1

Part of my config-file is as follows:

<factFile name="Apps.xml">
  <directory>/home/<account>/Werk/Divers/Prolog/XMLdata/</directory>
  <field>apl_id</field>
  <field>dns_id</field>
  <field>apl_naam_kort</field>
</factFile>

<factFile name="Dienst.xml">
  <directory>/home/<account>/Werk/Divers/Prolog/XMLdata/</directory>
  <field>dns_id</field>
  <field>dns_afkorting</field>
  <field>dns_naam</field>
</factFile>

Each factFile is created by MySQL (mysql -u username -p -X -e 'use schema; select-statement' > Apps.xml)

The number of factFiles can change, as do the number of fields. What I want is to convert the content (values) from each datafile to facts. So

<row>
  <field name="apl_id">1</field>
  <field name="dns_id">7</field>
  <field name="apl_naam_kort">Risk</field>
</row>

should be converted to

assertz(apps(1, 7, Risk)).

What is the best approach to realize this?

Ben Engbers
  • 433
  • 3
  • 12

1 Answers1

2

Since the number of fields may change per row and you are using SWI-Prolog, I believe that using library record (Wielemaker & O'Keefe) is a good approach here. It allows a subset of predicate arguments to be specified and performs type checking, catching some potential errors early on.

Since I do not know your XML Schema here, I have specified 3 sample field arguments:

  1. apl_id of type integer.
  2. dns_id with default value 0 and of type non-negative integer (i.e., nonneg).
  3. apl_naam_kort of type atom.

It is easy to extend the record/1 declaration with additional field names. The arity of the dynamic/1 declaration would have to be upped accordingly.
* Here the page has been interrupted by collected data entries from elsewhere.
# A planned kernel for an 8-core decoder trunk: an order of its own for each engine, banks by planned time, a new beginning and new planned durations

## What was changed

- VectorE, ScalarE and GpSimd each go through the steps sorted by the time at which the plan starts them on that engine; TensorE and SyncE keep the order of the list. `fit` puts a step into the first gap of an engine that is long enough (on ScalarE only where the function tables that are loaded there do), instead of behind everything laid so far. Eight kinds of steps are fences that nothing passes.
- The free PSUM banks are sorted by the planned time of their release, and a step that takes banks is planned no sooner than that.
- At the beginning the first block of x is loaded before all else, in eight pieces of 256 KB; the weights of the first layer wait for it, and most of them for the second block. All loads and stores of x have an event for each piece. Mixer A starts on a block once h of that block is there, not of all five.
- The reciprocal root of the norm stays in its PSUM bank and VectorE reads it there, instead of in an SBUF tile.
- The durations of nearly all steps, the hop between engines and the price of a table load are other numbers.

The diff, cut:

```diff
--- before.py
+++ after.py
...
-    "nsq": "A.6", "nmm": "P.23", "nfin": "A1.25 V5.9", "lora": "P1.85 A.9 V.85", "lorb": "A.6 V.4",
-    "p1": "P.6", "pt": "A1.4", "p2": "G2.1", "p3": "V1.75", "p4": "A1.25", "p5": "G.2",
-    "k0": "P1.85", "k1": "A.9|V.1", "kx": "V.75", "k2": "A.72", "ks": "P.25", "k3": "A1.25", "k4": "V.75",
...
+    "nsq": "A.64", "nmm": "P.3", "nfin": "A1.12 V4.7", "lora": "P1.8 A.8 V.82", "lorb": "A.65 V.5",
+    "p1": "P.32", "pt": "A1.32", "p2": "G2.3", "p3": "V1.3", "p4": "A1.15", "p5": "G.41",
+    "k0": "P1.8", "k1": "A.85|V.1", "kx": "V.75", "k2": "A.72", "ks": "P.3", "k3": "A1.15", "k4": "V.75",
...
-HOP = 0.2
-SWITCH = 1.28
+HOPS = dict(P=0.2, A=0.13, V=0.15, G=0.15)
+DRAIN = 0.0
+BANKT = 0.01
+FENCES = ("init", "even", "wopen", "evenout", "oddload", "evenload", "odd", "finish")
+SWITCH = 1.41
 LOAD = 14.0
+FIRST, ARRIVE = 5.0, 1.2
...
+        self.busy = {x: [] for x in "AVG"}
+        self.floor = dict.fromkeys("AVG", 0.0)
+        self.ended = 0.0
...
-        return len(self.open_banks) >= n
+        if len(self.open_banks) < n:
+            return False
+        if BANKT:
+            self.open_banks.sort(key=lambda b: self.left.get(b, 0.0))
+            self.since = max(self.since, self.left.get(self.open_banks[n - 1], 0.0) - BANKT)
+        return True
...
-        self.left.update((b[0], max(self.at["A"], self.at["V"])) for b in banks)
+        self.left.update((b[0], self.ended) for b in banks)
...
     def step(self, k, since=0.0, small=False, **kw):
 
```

Since SWI-Prolog comes with very good Web standards support (wise choice to use SWI for this!) it is straightforward to load XML DOM from file(s) (i.e., load_xml/3) and match rows and fields using XPath-like statements (i.e., xpath/3).

:- module(fact_file, [load_fact_file/1]).
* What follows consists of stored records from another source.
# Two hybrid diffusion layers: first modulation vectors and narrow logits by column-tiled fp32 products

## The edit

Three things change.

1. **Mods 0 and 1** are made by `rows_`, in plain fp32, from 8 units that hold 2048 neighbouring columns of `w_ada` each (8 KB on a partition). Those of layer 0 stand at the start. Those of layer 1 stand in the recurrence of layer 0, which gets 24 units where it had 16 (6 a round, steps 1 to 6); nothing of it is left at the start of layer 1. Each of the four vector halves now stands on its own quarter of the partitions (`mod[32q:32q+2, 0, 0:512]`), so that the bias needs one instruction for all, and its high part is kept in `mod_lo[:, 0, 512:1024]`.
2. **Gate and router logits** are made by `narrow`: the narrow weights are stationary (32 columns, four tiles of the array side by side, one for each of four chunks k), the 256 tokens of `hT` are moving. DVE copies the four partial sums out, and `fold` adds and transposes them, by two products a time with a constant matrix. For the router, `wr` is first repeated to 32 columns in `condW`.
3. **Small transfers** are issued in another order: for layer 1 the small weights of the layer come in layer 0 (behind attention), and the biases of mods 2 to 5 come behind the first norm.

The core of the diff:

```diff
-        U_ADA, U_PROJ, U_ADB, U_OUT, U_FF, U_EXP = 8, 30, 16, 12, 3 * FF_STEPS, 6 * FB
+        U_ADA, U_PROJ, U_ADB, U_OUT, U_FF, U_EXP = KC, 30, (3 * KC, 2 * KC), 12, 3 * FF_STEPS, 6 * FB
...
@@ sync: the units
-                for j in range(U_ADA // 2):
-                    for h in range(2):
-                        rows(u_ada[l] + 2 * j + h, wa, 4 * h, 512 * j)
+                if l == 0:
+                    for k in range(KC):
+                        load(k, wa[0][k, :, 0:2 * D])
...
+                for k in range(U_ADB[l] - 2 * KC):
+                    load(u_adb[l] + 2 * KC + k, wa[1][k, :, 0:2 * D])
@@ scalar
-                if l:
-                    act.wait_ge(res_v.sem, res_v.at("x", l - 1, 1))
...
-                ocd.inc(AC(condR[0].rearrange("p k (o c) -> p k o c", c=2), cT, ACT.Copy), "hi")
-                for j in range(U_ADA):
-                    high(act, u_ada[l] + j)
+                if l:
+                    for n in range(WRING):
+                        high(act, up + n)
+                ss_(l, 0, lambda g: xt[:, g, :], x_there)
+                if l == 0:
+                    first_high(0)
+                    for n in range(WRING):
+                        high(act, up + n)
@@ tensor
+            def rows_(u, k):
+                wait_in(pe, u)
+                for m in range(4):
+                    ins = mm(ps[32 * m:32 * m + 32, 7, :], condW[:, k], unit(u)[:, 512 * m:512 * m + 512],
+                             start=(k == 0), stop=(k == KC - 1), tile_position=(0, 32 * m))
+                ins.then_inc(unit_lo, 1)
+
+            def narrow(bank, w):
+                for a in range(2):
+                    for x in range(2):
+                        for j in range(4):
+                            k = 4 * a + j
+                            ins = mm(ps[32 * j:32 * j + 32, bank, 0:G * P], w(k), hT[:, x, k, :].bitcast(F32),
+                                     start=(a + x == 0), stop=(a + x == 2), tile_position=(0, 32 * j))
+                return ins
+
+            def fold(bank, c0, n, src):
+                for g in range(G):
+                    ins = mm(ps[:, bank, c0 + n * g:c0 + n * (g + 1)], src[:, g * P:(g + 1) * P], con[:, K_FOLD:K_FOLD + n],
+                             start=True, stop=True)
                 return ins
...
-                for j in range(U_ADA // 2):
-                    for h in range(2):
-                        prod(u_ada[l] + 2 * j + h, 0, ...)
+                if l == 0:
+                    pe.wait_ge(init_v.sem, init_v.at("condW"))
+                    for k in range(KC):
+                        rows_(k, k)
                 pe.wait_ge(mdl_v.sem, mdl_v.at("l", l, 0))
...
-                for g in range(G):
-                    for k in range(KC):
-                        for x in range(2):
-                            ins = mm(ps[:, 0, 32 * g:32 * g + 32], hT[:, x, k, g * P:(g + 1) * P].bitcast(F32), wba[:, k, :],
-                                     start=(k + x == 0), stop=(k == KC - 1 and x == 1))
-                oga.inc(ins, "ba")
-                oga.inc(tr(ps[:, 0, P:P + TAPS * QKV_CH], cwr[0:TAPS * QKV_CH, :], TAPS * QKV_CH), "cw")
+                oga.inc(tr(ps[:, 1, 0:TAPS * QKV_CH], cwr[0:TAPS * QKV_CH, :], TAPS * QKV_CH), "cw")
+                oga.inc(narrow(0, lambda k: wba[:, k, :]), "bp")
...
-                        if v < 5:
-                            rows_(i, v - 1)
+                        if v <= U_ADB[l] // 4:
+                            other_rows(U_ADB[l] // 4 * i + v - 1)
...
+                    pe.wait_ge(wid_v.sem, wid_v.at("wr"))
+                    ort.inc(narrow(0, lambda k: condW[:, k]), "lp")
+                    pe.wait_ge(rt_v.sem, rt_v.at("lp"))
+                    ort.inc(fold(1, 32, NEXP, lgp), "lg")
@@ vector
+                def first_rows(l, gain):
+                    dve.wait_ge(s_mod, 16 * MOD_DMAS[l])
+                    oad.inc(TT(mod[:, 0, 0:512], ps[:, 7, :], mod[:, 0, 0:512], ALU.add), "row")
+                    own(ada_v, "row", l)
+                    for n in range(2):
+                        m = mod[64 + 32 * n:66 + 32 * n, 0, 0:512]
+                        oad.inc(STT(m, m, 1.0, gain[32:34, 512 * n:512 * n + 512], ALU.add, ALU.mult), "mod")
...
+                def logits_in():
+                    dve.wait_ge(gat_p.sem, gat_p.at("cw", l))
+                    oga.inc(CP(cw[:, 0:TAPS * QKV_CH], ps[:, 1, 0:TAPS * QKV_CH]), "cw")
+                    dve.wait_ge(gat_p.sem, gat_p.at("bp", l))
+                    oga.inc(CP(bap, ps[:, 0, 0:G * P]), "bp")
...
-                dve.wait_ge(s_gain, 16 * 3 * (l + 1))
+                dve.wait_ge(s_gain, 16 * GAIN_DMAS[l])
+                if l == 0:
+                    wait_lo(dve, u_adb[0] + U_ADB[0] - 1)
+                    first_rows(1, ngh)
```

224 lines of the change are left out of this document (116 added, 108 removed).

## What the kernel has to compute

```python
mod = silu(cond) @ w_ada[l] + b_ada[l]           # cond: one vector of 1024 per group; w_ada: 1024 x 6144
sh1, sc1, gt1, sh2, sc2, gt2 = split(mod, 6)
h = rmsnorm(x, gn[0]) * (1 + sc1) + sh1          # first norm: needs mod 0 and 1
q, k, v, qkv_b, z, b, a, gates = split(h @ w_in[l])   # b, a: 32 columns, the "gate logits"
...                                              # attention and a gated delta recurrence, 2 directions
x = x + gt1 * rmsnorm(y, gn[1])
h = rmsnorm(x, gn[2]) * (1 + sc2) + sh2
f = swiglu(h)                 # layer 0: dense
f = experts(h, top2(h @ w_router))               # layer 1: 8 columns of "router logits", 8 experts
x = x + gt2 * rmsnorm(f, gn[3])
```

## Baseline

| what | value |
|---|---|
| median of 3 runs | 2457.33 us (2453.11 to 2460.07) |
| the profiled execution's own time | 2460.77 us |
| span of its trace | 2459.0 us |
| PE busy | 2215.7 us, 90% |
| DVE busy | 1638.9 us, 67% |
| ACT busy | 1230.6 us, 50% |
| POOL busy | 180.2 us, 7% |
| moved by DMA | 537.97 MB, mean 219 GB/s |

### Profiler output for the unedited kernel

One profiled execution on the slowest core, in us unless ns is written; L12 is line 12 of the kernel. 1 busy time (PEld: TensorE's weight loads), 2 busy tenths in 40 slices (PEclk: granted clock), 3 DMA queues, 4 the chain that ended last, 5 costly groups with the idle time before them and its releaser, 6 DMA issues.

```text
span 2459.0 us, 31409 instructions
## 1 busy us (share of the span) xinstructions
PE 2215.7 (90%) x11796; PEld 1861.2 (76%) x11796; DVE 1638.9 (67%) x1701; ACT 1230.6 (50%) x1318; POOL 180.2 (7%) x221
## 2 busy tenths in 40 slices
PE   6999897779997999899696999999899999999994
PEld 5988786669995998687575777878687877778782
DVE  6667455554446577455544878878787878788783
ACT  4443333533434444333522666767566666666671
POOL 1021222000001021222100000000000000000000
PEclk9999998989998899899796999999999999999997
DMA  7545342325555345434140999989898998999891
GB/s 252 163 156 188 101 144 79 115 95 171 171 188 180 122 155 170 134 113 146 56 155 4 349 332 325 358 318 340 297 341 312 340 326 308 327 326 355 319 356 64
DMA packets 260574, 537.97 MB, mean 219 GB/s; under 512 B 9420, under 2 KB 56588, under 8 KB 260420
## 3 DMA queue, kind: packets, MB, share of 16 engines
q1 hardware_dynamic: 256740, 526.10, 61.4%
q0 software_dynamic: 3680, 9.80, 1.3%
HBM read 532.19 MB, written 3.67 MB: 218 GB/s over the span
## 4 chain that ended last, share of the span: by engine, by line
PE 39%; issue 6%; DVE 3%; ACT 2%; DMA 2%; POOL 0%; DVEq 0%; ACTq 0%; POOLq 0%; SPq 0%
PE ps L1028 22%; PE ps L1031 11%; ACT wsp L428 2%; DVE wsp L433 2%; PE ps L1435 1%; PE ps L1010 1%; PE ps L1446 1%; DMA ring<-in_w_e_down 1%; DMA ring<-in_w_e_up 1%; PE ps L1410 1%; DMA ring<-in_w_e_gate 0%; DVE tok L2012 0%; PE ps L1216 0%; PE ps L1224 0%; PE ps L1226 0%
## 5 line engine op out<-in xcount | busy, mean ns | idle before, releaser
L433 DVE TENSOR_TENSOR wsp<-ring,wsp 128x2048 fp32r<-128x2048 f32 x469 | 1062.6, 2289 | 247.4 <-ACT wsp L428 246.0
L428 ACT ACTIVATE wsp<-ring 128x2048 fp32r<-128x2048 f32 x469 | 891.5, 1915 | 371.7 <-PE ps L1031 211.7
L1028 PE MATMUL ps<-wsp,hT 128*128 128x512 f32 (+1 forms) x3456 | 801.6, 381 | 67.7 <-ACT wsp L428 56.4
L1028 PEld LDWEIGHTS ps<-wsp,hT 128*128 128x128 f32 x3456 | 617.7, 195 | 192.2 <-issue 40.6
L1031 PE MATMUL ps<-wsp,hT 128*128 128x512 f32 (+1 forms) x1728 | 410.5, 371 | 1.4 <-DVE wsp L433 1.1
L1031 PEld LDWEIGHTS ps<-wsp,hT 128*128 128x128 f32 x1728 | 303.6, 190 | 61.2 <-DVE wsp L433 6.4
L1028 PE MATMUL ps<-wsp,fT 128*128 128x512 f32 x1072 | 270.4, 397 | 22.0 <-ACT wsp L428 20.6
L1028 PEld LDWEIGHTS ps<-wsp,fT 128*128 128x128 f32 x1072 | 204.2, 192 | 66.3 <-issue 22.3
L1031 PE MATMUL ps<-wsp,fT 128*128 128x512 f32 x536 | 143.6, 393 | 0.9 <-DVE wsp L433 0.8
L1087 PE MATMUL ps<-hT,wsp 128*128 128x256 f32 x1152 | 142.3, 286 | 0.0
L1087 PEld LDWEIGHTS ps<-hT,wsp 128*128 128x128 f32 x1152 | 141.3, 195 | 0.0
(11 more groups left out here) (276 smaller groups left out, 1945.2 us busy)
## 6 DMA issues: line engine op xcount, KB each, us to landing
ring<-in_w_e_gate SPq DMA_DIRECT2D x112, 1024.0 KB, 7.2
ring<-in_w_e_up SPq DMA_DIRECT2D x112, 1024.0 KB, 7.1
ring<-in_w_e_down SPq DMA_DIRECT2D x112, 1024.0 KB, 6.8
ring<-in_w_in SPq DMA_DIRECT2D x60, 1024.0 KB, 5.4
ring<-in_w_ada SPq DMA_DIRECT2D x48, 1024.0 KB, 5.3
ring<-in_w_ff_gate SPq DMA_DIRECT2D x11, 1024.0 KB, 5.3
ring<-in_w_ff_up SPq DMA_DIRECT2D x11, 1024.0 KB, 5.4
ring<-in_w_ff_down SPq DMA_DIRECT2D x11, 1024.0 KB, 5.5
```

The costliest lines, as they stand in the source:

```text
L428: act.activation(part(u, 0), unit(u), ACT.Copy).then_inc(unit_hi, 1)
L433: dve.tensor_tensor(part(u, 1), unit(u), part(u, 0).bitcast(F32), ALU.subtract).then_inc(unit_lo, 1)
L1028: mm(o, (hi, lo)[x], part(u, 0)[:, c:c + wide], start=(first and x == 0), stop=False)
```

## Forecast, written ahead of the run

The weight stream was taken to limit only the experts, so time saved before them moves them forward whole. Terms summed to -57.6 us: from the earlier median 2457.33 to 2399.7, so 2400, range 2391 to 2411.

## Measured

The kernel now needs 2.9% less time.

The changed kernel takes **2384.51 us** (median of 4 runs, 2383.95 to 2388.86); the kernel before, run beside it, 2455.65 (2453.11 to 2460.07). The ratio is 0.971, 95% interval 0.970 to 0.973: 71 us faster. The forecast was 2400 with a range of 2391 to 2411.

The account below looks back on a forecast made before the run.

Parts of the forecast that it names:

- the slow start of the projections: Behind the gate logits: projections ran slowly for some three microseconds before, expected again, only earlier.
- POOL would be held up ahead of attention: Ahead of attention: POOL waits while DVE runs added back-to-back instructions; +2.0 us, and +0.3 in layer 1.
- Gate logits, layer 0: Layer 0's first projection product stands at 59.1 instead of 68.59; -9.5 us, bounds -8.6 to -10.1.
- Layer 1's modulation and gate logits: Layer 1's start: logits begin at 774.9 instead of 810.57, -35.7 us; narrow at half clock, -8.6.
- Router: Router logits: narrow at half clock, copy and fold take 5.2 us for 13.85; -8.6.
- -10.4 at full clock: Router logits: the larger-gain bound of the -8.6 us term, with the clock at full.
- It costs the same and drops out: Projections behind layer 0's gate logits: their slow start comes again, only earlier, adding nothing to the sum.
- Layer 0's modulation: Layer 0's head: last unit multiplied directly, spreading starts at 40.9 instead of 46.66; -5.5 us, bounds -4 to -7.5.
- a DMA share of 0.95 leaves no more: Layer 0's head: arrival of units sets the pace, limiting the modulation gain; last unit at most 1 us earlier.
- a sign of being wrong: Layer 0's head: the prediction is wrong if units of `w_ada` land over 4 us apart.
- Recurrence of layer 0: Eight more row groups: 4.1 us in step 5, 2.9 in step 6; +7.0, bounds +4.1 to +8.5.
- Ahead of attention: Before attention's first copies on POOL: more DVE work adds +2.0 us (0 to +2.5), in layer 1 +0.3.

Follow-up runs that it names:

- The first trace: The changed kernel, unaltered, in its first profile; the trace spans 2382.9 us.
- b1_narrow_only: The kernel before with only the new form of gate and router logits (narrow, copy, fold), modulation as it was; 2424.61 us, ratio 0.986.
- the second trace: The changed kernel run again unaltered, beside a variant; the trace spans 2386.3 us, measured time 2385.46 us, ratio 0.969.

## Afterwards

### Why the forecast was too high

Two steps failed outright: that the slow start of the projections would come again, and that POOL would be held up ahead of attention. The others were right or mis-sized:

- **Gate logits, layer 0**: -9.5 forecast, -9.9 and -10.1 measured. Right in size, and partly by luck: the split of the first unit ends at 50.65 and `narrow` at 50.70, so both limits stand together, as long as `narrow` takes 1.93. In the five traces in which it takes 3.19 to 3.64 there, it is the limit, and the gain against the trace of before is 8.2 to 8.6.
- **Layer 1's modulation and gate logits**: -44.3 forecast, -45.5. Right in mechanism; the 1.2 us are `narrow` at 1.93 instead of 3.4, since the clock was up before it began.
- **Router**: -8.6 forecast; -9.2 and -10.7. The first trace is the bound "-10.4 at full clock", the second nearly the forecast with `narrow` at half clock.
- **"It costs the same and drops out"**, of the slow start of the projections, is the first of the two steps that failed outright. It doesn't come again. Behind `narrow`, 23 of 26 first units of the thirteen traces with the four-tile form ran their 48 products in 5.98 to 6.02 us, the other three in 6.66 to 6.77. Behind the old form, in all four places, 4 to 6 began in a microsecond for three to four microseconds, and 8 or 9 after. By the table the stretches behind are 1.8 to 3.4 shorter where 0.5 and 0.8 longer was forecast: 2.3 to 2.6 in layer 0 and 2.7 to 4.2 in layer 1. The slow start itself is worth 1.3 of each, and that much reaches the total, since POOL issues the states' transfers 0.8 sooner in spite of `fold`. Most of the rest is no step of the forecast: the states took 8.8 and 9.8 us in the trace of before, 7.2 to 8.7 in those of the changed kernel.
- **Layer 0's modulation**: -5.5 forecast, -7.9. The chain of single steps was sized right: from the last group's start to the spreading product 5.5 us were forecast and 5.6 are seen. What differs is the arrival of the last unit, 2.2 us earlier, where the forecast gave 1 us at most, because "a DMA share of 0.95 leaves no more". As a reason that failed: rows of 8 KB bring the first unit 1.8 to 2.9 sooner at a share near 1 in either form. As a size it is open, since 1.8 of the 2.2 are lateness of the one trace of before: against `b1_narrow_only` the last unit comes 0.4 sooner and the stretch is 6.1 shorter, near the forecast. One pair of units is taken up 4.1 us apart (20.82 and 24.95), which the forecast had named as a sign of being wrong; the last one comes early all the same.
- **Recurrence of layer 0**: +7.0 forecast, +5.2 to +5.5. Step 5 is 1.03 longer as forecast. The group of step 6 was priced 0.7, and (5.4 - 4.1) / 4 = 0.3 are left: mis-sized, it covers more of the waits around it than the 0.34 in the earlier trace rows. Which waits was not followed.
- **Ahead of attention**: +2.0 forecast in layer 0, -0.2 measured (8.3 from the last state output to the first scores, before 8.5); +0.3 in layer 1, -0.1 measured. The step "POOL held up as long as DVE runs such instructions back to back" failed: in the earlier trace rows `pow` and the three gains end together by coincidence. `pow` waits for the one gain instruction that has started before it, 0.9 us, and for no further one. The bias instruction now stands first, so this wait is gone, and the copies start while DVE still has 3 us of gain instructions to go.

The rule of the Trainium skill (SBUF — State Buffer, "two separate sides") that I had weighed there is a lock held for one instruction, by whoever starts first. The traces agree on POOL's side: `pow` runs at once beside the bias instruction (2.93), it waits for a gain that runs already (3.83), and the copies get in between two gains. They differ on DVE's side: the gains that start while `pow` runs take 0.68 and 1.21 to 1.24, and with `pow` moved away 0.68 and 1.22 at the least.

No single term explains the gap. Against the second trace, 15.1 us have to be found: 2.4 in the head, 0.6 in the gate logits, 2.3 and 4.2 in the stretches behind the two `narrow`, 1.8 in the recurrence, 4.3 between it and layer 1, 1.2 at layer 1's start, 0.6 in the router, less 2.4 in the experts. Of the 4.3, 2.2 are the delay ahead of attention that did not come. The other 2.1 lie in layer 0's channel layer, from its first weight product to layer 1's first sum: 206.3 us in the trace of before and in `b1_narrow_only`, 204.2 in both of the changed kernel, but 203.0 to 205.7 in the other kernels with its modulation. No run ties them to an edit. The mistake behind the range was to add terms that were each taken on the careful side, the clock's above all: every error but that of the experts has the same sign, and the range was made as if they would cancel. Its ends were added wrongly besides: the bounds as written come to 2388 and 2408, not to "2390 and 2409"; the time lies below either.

:- use_module(library(record)).
:- use_module(library(sgml)).
:- use_module(library(xpath)).

:- record(apps(apl_id:integer, dns_id:nonneg=0, apl_naam_kort)).
:- dynamic(apps/3).

load_fact_file(File):-
  load_xml(File, Dom, []),
  forall(
    xpath(Dom, //row, Row),
    (
      findall(
        NVPair,
        (
          xpath(Row, //field(@name=Name,text), Value1),
          value_conversion(Value1, Value2),
          NVPair =.. [Name,Value2]
        ),
        NVPairs
      ),
      make_apps(NVPairs, Apps),
      assertz(Apps)
    )
  ).

value_conversion(Atom, Number):-
  atom_number(Atom, Number), !.
value_conversion(Atom, Atom).

Example use:

?- load_fact_file(<FILE-PATH>\test.xml').
true.
?- listing(apps).
:- dynamic fact_file:apps/3.
fact_file:apps(1, 7, 'Risk').
fact_file:apps(_, 0, 'Low Risk').
fact_file:apps(1, 7, _).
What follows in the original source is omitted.